__The task__. Copy exactly the lines of the records below, and only those lines, beginning with the line that contains "--- before.py" and ending with the line that contains "The patched version passed the check.".

· · · ·

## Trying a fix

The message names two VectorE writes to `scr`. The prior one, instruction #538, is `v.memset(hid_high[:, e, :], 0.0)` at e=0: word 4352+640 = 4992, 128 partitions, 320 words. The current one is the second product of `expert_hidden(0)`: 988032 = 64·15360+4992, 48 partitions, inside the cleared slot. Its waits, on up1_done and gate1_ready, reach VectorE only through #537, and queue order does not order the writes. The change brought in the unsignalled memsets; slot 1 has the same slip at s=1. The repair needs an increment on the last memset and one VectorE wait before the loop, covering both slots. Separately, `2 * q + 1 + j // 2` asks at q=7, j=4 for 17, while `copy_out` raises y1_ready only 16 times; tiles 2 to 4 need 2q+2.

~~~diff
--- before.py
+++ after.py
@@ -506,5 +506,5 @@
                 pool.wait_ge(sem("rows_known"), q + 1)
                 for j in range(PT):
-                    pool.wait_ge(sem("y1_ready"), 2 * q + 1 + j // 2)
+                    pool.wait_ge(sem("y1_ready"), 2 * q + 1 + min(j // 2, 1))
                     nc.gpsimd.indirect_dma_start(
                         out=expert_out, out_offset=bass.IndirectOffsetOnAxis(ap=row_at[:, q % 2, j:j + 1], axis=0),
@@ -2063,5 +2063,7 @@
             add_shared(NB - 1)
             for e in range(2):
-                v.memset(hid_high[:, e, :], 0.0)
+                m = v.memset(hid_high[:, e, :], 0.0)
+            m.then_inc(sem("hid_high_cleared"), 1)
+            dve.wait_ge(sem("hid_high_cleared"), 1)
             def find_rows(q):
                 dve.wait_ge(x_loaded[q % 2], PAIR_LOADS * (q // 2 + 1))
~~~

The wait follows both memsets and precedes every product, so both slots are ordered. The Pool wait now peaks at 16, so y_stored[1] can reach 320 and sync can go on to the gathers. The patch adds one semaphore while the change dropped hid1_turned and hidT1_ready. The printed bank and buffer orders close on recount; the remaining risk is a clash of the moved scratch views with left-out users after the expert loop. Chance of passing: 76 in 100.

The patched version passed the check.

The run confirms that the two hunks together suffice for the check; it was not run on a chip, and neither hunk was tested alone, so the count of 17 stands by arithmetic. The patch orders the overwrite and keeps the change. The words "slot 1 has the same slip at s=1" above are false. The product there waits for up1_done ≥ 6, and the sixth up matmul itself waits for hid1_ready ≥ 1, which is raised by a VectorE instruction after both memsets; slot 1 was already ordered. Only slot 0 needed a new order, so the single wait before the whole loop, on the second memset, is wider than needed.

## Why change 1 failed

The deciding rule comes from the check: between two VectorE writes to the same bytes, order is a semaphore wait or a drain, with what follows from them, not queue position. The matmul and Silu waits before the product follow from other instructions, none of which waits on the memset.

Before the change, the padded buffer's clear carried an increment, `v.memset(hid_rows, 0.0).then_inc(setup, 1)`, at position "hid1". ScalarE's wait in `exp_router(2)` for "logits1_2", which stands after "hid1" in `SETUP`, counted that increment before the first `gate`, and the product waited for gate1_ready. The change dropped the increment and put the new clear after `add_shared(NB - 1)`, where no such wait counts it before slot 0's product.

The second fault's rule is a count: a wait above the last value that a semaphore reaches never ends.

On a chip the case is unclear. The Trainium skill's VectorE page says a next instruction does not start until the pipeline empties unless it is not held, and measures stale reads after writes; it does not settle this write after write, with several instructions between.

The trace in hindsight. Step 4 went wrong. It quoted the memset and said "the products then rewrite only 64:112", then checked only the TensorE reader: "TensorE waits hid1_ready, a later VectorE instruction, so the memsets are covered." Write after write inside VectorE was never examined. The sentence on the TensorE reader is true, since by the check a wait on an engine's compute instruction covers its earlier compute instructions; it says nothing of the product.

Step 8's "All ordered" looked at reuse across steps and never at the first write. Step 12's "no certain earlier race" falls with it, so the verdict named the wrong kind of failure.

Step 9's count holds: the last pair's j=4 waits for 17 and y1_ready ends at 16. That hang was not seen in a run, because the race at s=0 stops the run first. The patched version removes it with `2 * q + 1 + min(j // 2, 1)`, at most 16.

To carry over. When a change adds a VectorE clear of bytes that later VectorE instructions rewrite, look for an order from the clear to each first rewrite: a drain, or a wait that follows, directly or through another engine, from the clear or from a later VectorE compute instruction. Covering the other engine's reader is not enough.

· · · ·

__Response area__.
--- before.py
+++ after.py
@@ -506,5 +506,5 @@
                 pool.wait_ge(sem("rows_known"), q + 1)
                 for j in range(PT):
-                    pool.wait_ge(sem("y1_ready"), 2 * q + 1 + j // 2)
+                    pool.wait_ge(sem("y1_ready"), 2 * q + 1 + min(j // 2, 1))
                     nc.gpsimd.indirect_dma_start(
                         out=expert_out, out_offset=bass.IndirectOffsetOnAxis(ap=row_at[:, q % 2, j:j + 1], axis=0),
@@ -2063,5 +2063,7 @@
             add_shared(NB - 1)
             for e in range(2):
-                v.memset(hid_high[:, e, :], 0.0)
+                m = v.memset(hid_high[:, e, :], 0.0)
+            m.then_inc(sem("hid_high_cleared"), 1)
+            dve.wait_ge(sem("hid_high_cleared"), 1)
             def find_rows(q):
                 dve.wait_ge(x_loaded[q % 2], PAIR_LOADS * (q // 2 + 1))
~~~

The wait follows both memsets and precedes every product, so both slots are ordered. The Pool wait now peaks at 16, so y_stored[1] can reach 320 and sync can go on to the gathers. The patch adds one semaphore while the change dropped hid1_turned and hidT1_ready. The printed bank and buffer orders close on recount; the remaining risk is a clash of the moved scratch views with left-out users after the expert loop. Chance of passing: 76 in 100.

The patched version passed the check.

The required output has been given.